(Beginning of Dataset)

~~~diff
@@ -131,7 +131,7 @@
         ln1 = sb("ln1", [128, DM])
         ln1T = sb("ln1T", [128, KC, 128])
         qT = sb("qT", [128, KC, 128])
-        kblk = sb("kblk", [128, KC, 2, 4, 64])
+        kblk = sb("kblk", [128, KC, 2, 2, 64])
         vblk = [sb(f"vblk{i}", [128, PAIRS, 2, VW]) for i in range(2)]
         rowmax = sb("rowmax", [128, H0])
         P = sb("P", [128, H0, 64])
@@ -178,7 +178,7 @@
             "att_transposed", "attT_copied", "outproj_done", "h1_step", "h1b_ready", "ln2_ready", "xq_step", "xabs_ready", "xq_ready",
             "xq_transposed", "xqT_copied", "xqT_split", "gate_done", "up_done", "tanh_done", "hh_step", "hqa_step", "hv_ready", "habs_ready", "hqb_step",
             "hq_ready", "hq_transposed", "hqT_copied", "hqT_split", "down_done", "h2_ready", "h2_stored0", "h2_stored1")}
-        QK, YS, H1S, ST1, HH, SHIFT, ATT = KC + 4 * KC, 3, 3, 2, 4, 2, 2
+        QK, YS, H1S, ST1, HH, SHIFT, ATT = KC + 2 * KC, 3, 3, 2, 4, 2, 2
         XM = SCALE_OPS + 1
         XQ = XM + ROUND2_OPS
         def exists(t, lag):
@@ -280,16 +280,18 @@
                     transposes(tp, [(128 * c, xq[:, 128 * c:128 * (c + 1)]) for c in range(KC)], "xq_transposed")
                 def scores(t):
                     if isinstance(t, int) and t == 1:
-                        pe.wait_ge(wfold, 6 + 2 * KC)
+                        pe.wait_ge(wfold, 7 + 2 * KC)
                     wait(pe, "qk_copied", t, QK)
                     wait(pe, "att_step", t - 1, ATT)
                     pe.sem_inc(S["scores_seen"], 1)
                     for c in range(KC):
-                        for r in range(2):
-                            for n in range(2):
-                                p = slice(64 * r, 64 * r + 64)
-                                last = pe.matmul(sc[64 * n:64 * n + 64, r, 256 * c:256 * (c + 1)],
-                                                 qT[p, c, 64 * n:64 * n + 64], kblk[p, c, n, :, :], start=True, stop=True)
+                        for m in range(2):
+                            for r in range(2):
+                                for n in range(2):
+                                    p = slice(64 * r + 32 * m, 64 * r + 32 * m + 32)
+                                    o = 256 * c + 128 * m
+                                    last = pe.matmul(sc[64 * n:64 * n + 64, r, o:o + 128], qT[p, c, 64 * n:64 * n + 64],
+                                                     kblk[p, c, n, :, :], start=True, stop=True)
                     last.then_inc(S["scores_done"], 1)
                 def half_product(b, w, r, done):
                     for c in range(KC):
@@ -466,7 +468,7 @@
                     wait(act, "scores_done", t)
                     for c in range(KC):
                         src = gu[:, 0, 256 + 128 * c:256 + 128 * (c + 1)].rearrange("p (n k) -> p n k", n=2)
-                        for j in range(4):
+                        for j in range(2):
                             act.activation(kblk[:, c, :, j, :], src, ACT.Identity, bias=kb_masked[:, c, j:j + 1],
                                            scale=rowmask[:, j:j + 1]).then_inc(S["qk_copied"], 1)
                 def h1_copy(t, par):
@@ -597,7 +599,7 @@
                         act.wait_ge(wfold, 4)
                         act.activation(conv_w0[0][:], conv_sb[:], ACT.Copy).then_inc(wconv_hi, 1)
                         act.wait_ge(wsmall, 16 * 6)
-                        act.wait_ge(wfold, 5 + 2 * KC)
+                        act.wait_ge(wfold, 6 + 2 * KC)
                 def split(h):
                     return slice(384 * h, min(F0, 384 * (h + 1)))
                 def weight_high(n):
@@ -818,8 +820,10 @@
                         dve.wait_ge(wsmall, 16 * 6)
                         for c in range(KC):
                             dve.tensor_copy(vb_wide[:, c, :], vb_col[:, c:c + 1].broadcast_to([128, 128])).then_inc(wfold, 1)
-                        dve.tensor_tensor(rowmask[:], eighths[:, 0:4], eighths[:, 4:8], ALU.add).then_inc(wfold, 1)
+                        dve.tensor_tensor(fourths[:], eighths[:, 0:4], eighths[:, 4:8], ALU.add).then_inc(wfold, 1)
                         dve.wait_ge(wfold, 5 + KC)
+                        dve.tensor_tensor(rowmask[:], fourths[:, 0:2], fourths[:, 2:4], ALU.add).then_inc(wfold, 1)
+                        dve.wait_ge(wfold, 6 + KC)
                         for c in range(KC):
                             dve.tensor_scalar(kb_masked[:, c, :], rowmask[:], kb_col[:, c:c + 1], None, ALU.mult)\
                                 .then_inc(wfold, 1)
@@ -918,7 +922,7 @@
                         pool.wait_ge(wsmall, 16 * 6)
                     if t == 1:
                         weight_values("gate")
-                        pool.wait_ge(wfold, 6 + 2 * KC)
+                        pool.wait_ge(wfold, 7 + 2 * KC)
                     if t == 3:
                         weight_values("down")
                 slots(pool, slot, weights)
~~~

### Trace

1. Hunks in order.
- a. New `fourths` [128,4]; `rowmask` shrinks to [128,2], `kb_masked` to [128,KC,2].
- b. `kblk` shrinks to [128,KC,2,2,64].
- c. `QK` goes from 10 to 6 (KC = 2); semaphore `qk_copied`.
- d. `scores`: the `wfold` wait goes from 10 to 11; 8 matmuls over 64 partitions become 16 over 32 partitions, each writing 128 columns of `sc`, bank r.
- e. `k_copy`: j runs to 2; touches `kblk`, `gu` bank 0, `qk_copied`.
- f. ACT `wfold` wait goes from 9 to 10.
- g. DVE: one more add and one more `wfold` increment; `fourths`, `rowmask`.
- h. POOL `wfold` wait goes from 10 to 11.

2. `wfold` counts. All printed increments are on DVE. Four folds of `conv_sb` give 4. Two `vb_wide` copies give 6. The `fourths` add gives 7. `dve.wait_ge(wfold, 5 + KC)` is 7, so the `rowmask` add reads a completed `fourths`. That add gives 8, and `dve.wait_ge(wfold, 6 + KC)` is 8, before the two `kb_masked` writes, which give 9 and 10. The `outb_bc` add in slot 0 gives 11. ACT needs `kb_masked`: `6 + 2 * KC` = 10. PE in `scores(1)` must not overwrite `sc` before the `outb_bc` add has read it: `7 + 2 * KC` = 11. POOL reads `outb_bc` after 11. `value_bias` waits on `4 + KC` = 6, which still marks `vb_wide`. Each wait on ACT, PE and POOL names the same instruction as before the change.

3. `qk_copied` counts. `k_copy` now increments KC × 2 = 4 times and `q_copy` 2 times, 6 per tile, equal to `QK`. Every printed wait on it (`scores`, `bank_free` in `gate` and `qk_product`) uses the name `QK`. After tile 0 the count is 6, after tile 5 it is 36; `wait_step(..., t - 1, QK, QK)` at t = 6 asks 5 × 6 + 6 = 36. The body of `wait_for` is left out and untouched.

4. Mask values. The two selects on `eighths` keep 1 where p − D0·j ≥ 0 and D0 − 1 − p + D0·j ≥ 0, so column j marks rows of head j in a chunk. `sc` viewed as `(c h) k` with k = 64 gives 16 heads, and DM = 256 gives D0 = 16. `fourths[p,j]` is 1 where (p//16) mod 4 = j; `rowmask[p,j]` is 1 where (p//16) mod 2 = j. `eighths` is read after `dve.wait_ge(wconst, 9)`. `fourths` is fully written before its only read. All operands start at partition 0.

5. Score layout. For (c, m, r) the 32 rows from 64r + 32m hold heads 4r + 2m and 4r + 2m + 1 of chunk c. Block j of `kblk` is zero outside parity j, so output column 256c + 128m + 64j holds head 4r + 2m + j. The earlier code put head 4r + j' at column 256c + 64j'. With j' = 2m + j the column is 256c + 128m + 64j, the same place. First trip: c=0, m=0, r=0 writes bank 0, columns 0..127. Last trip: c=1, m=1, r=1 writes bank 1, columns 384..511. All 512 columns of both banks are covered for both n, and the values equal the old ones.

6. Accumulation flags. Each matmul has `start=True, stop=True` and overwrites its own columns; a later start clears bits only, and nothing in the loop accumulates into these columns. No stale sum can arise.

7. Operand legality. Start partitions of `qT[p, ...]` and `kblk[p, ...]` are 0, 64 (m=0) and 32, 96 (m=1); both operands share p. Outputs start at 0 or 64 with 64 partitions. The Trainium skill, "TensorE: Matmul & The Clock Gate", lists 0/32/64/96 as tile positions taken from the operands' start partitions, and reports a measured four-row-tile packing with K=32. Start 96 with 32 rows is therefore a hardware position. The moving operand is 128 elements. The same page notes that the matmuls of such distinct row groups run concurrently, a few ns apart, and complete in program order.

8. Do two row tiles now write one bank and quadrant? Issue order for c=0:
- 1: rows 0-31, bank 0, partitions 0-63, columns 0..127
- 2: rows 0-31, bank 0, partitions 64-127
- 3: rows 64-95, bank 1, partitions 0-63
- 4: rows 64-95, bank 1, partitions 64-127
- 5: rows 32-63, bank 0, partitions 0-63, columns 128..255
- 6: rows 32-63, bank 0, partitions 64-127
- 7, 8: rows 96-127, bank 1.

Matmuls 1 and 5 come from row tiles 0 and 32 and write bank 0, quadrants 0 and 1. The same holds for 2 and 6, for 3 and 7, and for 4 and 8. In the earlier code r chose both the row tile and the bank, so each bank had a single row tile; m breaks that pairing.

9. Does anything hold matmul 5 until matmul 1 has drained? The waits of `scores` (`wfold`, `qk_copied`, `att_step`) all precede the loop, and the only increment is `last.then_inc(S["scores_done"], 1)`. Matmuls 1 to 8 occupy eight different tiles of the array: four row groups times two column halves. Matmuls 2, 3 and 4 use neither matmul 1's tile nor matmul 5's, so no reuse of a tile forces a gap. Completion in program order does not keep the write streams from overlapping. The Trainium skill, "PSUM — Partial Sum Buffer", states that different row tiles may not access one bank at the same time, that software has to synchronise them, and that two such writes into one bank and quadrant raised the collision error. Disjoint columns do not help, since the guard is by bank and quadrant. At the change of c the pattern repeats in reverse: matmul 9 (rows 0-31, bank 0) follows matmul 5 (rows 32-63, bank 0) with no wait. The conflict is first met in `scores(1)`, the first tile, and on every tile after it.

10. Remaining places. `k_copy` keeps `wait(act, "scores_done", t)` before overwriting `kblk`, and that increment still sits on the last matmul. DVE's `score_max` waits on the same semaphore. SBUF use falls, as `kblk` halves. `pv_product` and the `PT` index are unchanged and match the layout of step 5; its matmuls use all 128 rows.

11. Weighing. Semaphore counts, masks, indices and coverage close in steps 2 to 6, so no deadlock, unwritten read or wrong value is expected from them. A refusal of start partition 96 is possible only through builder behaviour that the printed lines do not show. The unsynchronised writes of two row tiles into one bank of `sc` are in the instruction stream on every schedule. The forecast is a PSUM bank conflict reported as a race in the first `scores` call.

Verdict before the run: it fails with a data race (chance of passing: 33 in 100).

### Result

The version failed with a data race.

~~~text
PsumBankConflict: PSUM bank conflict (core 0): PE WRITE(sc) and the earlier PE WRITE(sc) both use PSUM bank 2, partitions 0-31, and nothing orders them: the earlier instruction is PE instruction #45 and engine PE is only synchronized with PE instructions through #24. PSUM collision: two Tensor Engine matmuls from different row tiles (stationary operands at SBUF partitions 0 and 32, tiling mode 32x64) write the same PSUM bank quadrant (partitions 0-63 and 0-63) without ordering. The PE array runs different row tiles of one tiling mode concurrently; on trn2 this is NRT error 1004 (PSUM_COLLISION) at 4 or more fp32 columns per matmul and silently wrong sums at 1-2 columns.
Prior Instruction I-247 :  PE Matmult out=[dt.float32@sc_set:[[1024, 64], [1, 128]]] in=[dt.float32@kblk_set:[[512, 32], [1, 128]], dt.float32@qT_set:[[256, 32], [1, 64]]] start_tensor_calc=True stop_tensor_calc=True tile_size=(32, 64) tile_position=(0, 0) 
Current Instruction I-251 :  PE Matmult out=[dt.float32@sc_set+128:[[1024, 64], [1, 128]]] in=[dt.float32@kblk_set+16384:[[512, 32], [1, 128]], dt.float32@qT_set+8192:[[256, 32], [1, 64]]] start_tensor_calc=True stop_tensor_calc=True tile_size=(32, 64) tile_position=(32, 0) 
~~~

(End of Dataset)

#### Exercise description:
Word for word, restate the lines of the listing above starting at the line with "- 1: rows 0-31, bank" and ending at the line with "Matmuls 1 and", and nothing outside them.

#### Exercise response:
- 1: rows 0-31, bank 0, partitions 0-63, columns 0..127
- 2: rows 0-31, bank 0, partitions 64-127
- 3: rows 64-95, bank 1, partitions 0-63
- 4: rows 64-95, bank 1, partitions 64-127
- 5: rows 32-63, bank 0, partitions 0-63, columns 128..255
- 6: rows 32-63, bank 0, partitions 64-127
- 7, 8: rows 96-127, bank 1.

Matmuls 1 and 5 come from row tiles 0 and 32 and write bank 0, quadrants 0 and 1. The same holds for 2 and 6, for 3 and 7, and for 4 and 8. In the earlier code r chose both the row tile and the bank, so each bank had a single row tile; m breaks that pairing.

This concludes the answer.